John McBeth, Jakarta – Indonesia's elite have always preferred to bury unsavoury events, such as those from the bloody upheavals of the mid-1960s. But as much as the Indonesian Armed Forces and other government agencies want to forget the past, human rights campaigners – urged on by the families of victims – continue to demand accountability for dark deeds in the country's not so distant past.

If the signals coming from President Susilo Bambang Yudhoyono's inner circle are any indication, those who have grieved for so long may finally be seeing a glimmer of hope that justice will be served after all.

'This is a new government, this is a new President,' presidential spokesman Andi Mallarangeng told The Straits Times. 'The President is adamant and sincere in wanting to solve these cases.'

Last year's general and presidential elections showed the world that Indonesia is making rapid strides towards a functioning democracy.

But while the military has been edged out of an active role in national politics, some senior retired and active duty officers still feel they are above the law – a special class of people who do not have to answer to anyone because they feel that their actions at the time were in the national interest.

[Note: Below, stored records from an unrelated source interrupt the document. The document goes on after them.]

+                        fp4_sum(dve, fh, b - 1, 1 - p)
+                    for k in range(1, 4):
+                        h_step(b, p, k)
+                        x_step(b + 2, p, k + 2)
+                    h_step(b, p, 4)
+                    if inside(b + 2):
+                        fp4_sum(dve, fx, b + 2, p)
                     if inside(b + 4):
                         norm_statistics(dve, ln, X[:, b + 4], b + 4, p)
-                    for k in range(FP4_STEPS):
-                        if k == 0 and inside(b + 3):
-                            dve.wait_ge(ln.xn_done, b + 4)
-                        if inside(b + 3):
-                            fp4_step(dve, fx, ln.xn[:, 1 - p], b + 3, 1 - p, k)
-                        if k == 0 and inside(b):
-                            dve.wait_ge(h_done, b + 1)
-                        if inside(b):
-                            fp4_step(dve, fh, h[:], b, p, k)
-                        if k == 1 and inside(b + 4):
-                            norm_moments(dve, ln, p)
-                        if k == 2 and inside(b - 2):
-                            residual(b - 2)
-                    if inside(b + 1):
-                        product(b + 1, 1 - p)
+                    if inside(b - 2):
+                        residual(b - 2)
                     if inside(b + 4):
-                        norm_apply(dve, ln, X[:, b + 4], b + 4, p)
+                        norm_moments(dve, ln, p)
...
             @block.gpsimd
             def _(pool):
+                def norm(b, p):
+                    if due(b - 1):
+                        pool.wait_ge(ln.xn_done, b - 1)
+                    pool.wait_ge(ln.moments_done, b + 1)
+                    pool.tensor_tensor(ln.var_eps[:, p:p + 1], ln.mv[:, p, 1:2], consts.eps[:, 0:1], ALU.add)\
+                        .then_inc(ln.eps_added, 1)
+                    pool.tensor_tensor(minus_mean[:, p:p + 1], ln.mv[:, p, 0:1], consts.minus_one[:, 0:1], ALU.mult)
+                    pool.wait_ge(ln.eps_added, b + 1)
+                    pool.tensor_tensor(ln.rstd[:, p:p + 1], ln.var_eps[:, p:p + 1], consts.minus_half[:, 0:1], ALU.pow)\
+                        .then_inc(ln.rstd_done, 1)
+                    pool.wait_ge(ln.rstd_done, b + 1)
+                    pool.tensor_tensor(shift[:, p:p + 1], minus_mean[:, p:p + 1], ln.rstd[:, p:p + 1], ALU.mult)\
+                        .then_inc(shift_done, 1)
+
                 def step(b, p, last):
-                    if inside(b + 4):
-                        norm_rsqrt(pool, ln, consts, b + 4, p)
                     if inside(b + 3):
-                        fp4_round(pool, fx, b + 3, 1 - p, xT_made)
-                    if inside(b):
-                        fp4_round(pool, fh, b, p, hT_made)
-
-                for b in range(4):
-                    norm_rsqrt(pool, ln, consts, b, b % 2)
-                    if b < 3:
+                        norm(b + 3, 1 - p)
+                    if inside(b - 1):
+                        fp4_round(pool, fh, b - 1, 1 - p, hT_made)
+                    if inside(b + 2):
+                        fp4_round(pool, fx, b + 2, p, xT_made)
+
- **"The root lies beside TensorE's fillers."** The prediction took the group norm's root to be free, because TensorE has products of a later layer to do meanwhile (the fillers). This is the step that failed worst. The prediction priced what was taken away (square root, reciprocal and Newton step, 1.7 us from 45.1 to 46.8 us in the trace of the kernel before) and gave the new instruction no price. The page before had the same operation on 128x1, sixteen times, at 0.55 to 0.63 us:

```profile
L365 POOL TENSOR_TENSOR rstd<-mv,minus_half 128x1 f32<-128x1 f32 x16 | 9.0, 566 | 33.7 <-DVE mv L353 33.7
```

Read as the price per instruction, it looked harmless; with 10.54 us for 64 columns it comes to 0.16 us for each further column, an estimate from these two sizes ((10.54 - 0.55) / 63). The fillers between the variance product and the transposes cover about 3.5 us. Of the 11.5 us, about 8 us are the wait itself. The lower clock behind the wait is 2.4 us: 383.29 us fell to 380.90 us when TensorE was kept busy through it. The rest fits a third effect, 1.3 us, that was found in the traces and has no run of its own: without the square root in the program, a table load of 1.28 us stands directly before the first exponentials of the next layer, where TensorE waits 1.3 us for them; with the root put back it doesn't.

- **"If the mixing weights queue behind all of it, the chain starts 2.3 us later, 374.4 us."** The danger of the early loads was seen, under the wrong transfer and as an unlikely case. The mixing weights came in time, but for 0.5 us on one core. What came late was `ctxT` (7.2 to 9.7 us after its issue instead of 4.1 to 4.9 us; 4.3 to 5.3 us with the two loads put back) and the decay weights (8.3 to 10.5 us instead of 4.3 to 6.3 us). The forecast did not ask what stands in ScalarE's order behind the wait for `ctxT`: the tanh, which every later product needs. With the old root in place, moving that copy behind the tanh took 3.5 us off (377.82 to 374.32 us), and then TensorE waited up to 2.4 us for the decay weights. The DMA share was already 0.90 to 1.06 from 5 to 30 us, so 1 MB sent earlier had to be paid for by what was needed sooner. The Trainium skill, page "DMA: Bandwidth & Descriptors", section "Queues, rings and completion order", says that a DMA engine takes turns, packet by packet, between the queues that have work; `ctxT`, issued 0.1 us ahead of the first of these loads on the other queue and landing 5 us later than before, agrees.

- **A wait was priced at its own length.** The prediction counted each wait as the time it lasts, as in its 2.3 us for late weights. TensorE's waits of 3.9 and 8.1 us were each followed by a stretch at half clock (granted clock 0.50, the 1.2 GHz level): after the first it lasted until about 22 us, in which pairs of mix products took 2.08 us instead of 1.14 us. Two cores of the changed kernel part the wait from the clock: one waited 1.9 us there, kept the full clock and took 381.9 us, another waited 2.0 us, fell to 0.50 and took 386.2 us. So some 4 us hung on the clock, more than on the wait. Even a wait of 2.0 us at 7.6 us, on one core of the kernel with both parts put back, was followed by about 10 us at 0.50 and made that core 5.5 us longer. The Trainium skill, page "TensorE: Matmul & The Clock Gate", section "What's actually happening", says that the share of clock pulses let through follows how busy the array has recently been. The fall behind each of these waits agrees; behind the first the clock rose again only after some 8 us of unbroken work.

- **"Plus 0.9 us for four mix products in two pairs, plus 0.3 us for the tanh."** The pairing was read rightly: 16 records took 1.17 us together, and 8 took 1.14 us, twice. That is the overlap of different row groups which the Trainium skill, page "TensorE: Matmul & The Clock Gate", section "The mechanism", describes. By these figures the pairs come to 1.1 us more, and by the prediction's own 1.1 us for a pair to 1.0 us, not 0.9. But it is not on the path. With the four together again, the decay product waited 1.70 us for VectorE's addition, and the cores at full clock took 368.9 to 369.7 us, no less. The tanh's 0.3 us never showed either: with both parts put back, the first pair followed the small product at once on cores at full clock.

Back during the days of president Suharto's 32-year rule, no one in power ever envisaged the time would come when they would have to turn up and answer questions about their actions.

Now, in a decidedly different era, they are surprised and very much annoyed that civilian investigators are raking over everything – from the 1984 Tanjung Priok shootings to the kidnapping and torture of pro-democracy activists during the dying days of Mr Suharto's rule.

Still, it is an uphill struggle that may eventually require President Yudhoyono's personal intervention. The failure of Indonesian courts to convict a single military officer for the deaths and destruction in then-East Timor in 1999 has set the standard for other human rights cases.

Thanks to a lack of cooperation on the part of the military, the police and even the legislature, the government has made little progress in resolving the matter of the May 1998 sniper killing of four students at Trisakti University as well as the shooting deaths later that year of nine demonstrators in central Jakarta.

It is also no closer to the truth about the riots in 1998 which left hundreds dead and led ultimately to the collapse of the Suharto regime.

Of the 48 government officials called for questioning by the Indonesian Commission on Human Rights in 2003, only three complied. Among those who did not were former armed forces chief Wiranto, current Defence Ministry secretary-general and one-time Jakarta regional commander Lieutenant-General Sjafrie Sjamsoeddin, and the ex-head of the Army Strategic Reserve (Kostrad), Lt-Gen Prabowo Subianto. They are among the handful who know the story behind the violence.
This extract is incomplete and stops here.